Table showing peaks crossed by the Appalachian Trail in Georgia
| Peak | Elevation | County | Topo map |
Notes
| Springer Mountain | 3,782 feet (1,153 m) | Fannin | link |
Southern terminus of the AT
| Sassafras Mountain | 3,342 feet (1,019 m) | Union | link |
About 10 miles (16 km) in, first real peak after Springer Mountain
| Justus Mountain | 3,222 feet (982 m) | Lumpkin | link |
In this area, the AT marks the boundary between Lumpkin and Union counties.

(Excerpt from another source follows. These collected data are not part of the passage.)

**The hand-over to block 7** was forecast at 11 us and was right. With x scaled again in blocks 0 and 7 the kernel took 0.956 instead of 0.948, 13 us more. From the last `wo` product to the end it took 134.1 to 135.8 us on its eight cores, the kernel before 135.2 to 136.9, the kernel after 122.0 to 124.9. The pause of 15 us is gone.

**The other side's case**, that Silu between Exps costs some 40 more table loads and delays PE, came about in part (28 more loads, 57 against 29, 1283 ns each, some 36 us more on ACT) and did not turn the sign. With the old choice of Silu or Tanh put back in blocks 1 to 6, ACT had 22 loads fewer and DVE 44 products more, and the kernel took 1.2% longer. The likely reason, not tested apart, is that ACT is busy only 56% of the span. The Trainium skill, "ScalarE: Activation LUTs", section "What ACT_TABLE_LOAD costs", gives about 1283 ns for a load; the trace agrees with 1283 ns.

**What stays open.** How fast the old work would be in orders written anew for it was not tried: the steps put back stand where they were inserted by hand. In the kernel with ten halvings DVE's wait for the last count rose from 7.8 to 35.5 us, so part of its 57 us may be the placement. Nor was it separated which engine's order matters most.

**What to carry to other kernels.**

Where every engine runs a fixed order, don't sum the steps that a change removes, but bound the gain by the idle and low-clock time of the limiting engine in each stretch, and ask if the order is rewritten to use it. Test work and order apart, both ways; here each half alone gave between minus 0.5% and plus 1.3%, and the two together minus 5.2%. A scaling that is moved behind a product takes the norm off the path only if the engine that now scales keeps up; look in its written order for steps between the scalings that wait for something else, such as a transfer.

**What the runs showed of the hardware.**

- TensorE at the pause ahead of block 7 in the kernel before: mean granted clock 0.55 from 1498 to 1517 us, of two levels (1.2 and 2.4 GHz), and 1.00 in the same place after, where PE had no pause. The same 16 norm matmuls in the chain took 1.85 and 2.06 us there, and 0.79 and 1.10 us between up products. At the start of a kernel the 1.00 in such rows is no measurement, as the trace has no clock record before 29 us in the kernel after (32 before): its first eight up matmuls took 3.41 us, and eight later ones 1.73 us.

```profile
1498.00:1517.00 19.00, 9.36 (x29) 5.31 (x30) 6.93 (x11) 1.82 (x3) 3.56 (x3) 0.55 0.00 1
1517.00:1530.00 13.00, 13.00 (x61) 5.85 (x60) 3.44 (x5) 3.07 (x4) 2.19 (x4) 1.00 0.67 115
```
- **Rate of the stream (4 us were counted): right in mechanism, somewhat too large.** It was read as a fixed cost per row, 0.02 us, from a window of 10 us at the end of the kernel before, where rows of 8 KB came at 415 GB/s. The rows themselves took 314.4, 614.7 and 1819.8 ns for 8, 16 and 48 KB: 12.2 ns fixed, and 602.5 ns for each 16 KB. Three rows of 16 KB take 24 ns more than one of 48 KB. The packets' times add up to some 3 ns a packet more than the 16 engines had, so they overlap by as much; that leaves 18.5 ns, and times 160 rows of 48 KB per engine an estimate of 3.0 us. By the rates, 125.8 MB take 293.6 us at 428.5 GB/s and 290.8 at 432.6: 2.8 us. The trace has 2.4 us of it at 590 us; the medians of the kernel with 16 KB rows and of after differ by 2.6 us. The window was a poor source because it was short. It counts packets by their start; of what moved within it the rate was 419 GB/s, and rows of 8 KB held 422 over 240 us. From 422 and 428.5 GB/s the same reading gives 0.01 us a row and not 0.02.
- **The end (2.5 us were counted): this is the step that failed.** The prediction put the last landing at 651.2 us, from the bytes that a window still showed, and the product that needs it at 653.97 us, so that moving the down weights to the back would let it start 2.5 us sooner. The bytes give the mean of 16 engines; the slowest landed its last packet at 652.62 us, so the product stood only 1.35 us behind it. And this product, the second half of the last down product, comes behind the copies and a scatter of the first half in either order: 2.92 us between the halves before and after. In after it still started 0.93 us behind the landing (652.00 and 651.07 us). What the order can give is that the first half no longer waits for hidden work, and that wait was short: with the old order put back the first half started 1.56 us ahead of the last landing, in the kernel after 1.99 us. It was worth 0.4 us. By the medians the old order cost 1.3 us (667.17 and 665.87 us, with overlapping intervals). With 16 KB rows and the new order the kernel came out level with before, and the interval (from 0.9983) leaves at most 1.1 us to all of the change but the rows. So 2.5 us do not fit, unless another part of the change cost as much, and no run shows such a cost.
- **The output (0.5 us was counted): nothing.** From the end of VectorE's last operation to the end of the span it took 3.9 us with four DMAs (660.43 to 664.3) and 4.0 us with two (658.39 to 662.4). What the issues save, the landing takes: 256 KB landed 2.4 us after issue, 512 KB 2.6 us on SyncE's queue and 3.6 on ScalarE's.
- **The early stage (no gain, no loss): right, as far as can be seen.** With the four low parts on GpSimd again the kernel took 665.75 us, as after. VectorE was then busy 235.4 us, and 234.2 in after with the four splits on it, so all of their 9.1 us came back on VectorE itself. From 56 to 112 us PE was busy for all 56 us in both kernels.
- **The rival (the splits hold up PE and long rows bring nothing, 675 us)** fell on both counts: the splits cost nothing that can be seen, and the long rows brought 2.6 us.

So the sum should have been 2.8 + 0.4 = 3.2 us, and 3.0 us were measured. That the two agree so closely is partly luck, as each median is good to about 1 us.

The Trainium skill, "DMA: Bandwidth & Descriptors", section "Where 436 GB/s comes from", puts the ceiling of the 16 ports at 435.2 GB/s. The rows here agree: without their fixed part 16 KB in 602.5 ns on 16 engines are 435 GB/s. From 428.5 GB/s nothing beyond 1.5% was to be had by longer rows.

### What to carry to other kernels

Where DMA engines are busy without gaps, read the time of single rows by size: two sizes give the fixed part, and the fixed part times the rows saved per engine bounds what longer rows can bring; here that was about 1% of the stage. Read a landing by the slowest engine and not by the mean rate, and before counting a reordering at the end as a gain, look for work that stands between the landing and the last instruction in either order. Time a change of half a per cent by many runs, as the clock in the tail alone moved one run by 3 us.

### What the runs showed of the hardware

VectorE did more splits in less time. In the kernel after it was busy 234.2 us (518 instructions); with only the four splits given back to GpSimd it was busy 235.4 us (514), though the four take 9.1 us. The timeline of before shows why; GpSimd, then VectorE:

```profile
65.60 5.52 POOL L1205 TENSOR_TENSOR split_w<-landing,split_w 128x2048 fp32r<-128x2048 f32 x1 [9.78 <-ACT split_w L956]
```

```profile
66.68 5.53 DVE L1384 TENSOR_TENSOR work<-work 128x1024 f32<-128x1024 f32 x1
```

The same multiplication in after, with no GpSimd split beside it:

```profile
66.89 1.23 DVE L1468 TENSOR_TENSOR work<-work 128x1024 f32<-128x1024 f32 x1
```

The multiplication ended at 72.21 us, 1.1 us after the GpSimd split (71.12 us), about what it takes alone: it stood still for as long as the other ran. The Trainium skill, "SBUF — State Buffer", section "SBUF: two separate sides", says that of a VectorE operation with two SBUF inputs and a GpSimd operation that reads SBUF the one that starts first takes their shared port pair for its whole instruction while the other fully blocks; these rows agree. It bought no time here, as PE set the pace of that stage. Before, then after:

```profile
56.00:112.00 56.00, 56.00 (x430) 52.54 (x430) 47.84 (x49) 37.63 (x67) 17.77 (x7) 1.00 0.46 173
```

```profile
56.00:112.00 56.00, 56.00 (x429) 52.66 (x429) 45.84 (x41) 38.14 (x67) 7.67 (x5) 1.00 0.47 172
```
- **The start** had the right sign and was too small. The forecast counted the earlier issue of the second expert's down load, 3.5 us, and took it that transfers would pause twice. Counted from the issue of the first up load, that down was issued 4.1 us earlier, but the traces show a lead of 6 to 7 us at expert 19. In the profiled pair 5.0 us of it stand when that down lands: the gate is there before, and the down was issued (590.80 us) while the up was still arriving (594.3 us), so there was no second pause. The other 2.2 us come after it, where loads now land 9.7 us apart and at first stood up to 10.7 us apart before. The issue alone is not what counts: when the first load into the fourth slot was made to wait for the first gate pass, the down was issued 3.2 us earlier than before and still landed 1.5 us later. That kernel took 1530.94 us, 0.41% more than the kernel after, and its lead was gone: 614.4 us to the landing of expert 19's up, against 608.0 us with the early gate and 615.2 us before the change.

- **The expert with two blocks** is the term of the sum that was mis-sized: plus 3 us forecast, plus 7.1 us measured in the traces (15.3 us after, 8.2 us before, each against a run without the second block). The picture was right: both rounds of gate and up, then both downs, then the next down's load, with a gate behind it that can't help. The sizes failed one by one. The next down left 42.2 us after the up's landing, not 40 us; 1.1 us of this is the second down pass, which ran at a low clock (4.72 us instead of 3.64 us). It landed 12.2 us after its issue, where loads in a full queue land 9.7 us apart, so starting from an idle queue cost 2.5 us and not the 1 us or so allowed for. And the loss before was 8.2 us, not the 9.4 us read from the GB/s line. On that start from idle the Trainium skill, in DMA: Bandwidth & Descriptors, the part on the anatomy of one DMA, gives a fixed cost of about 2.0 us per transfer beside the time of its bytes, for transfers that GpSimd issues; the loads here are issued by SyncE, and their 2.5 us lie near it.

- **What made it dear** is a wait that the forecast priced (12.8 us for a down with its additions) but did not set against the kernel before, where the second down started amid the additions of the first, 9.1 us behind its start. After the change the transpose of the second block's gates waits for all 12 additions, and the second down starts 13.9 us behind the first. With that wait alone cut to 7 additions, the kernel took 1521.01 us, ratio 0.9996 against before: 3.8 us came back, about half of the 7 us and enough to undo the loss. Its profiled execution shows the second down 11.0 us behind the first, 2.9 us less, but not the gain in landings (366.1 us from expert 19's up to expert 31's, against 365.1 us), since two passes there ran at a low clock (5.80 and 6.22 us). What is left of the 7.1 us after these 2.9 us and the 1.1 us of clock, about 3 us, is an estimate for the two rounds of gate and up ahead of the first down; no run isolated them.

| Phyllis Spur | 3,108 feet (947 m) | Union | link |
From here, the AT drops to below 2,560 to cross Justus Creek.
| Ramrock Mountain | 3,200 feet (980 m) | Union | link |
At least three unnamed peaks over 3,100 feet (940 m) are crossed before reaching Ramrock Mountain.
| Jacobs Knob | 3,520 feet (1,070 m) | Lumpkin | link |
The AT passes near the summit of Jacobs Knob at an elevation of about 3,490 feet (1,060 m).
| Gaddis Mountain | 3,560 feet (1,090 m) | Union | link |
After passing Jarrard Gap at 25.3 miles (3,250 ft), the AT climbs Gaddis Mountain.
| Turkey Stamp | 3,760 feet (1,150 m) | Lumpkin | link |
The AT follows a ridge from Gaddis Mountain to Turkey Stamp.
| Blood Mountain | 4,458 feet (1,359 m) | Union | link |
28.3 miles (45.5 km) from Springer Mountain, this is the highest point on the AT in Georgia; some sources place the elevation at 4,161 feet (1,268 m).
| Levelland Mountain | 3,846 feet (1,172 m) | Union | link |
The AT passes near the summit of Levelland Mountain at an elevation of about 3,800 feet (1,200 m).
| Turkeypen Mountain | 3,520 feet (1,070 m) | Union | link |
The AT once again follows the boundary between Lumpkin and Union counties.
| Rock Spring Top | 3,574 feet (1,089 m) | Union | link |
The AT continues along the ridge that marks the boundary between Lumpkin and Union counties.
| Wolf Laurel Top | 3,760 feet (1,150 m) | Lumpkin | link |
Wolf Laurel Top is 34.1 miles (54.9 km) from the southern terminus at Springer Mountain.
| Cowrock | 3,852 feet (1,174 m) | Lumpkin | link |
The higher of two peaks of Cowrock Mountain and the highest point in Lumpkin County.
| Wolfpen Stamp | 3,644 feet (1,111 m) | Union | link |
About 37.3 miles (60.0 km) from Springer Mountain
| Strawberry Top | 3,680 feet (1,120 m) | Union | link |
The AT drops about 120 feet (37 m) from Wolfpen Stamp before climbing to Strawberry Top.
| Poor Mountain | 3,640 feet (1,110 m) | White | link |
In this area, the AT marks the boundary between White and Union counties.
| Sheep Rock Top | 3,572 feet (1,089 m) | Union | link |
The AT continues along the ridge that marks the boundary between White and Union counties.
| Blue Mountain | 4,000 feet (1,200 m) | Towns | link |
After dropping to 3,010 feet (920 m) at the Low Gap Shelter (41.3 miles), the AT goes along the flank of Horsetrough Mountain to Chattahoochee Gap (3,500 feet, 46.3 miles) and then to Blue Mountain (about 48.5 miles).
| Rocky Mountain | 4,017 feet (1,224 m) | Towns | link |
After dropping to 2,949 feet (899 m) at Unicoi Gap (50.7 miles), the AT climbs Rocky Mountain.
| Tray Mountain | 4,430 feet (1,350 m) | Towns | link |
55.9 miles (90.0 km) from Springer Mountain, there are outstanding views from summit.
| Round Top | 3,964 feet (1,208 m) | Towns | link |
From Tray Mountain, the AT generally follows a ridge and crosses several unnamed peaks at elevations between 3,600 and 3,800 feet (1,200 m) before passing near the Round Top summit of Dismal Mountain at about 3,930 feet (1,200 m).
| Kelly Ridge | 4,130 feet (1,260 m) | Towns |
Into Sassafras Gap, over an unnamed peak, down into Addis Gap, then the long climb up to Kelly Ridge, the AT passes between its two high peaks, Double Spring Knob aka Kelly Knob, the other unnamed.
| Powell Mountain | 3,840 feet (1,170 m) | Rabun | link |
The AT crosses the boundary between Rabun and Towns counties several times, passes Deep Gap (about 3,350 feet (1,020 m), 63.3 miles), and then climbs Powell Mountain.
| Rocky Knob | 3,560 feet (1,090 m) | Towns | link |
The AT generally follows the boundary between Towns and Rabun counties, passing Dicks Creek Gap (2,675 feet, 66.8 miles)and Plumorchard Gap (3,090 feet, 71.1 miles), and climbing Rocky Knob, which is the last named peak it will cross in Georgia.
| Bly Gap | 3,840 feet (1,170 m) | Rabun | link |
The AT follows a ridge and then the eastern flank of Rich Knob and crosses into North Carolina 76.4 miles (123.0 km) from Springer Mountain at Bly Gap.